(Records from a data collection)
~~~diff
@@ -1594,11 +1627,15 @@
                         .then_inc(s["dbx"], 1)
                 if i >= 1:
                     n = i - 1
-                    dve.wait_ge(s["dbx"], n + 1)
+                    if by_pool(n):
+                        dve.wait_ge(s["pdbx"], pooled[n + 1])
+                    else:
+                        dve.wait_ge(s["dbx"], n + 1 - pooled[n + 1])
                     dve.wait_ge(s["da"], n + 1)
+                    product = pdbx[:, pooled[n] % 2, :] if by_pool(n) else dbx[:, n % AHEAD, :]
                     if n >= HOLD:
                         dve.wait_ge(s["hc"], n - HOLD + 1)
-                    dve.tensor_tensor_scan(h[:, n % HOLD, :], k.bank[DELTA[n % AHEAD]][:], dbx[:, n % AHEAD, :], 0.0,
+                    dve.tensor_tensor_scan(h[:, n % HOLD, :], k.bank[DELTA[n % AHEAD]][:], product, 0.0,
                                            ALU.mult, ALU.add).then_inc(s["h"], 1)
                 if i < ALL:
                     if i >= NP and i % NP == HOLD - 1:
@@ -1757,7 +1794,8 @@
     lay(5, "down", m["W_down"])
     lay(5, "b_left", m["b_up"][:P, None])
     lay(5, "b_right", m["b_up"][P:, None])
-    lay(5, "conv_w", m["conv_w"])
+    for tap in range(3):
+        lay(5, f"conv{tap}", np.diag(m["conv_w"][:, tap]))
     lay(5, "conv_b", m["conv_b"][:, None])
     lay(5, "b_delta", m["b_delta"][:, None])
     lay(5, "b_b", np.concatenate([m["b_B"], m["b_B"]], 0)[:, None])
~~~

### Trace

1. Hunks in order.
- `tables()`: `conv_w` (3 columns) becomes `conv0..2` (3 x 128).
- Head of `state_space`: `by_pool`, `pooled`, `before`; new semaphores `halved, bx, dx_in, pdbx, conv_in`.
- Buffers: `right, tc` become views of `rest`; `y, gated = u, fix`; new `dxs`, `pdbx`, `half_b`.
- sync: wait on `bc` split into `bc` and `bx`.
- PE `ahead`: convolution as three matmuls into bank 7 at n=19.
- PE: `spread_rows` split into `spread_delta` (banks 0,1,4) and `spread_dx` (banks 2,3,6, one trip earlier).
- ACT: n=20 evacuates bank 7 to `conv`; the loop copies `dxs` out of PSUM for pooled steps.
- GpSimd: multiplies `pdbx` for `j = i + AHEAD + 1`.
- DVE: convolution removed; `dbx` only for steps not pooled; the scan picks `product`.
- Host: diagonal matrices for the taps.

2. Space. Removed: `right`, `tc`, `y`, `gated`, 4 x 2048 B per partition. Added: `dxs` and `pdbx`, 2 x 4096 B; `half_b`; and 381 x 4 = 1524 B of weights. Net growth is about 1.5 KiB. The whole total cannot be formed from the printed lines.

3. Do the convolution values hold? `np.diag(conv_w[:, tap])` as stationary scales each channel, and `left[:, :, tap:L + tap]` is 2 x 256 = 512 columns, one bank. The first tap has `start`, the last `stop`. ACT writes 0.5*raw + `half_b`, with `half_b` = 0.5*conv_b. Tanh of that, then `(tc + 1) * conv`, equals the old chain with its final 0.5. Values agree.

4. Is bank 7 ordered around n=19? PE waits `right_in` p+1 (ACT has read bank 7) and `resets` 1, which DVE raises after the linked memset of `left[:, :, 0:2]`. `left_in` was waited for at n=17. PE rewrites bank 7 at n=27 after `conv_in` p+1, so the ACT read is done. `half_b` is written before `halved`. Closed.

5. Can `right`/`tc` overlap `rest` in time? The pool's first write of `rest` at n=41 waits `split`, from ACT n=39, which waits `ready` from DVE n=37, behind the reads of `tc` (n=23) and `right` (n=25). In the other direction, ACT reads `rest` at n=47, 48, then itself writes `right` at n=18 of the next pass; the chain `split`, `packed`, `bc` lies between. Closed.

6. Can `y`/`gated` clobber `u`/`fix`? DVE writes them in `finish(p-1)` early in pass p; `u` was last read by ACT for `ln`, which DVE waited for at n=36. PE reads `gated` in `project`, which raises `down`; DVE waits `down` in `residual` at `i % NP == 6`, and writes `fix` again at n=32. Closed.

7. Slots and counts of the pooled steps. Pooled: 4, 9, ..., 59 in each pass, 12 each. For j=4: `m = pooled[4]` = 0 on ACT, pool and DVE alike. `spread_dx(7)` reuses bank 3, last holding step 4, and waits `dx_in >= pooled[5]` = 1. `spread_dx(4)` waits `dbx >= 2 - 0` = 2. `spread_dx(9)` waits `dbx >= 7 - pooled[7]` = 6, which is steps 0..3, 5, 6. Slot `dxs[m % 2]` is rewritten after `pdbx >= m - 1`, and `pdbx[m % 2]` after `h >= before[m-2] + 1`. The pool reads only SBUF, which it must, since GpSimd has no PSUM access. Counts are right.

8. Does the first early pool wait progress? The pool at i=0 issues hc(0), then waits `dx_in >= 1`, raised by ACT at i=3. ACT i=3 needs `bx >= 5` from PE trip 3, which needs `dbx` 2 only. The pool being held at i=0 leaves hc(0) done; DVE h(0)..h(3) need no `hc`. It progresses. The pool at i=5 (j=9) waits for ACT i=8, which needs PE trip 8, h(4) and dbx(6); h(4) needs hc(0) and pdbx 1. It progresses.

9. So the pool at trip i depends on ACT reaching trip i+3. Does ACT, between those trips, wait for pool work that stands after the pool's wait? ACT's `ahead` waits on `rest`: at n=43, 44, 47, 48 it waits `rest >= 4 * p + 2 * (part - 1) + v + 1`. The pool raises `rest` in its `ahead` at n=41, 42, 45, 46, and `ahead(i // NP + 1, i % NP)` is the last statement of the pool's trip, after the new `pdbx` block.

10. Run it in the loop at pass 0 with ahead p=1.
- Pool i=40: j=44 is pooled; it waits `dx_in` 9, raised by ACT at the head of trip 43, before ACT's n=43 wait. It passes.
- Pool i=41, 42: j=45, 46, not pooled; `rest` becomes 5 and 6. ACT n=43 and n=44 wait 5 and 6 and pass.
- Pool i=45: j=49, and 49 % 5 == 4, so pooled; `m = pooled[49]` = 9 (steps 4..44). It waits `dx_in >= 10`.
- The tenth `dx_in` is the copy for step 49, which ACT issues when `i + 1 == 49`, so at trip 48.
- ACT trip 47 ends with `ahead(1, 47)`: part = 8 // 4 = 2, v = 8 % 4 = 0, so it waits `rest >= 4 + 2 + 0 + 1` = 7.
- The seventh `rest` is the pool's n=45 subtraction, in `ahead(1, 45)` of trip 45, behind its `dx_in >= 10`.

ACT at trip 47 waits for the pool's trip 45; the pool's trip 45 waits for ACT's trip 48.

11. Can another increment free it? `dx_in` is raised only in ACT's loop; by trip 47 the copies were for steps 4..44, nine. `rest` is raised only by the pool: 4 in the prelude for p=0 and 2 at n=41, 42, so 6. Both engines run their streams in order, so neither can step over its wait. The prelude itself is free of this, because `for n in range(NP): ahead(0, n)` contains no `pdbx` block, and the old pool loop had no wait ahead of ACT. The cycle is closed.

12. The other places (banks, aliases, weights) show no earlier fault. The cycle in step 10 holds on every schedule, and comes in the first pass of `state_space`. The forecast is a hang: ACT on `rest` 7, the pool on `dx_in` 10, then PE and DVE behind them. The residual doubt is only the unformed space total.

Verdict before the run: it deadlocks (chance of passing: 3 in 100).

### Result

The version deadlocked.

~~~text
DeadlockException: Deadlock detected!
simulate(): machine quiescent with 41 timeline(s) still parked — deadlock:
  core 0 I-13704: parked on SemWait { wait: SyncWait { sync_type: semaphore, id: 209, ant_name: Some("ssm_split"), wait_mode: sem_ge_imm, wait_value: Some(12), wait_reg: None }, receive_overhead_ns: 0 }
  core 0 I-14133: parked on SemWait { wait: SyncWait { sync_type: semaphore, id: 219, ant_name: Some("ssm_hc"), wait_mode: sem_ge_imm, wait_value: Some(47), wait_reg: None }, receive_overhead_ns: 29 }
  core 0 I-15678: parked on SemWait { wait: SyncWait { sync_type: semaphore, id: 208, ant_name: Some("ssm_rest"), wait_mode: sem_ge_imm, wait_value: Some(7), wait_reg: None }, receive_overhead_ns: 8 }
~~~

**ASSIGNMENT**.
All lines above from the one with "become views of" to the one with "one trip earlier).", inclusive, should be copied exactly, and no other lines.

**RESULT FOR THIS TASK**.
- Buffers: `right, tc` become views of `rest`; `y, gated = u, fix`; new `dxs`, `pdbx`, `half_b`.
- sync: wait on `bc` split into `bc` and `bx`.
- PE `ahead`: convolution as three matmuls into bank 7 at n=19.
- PE: `spread_rows` split into `spread_delta` (banks 0,1,4) and `spread_dx` (banks 2,3,6, one trip earlier).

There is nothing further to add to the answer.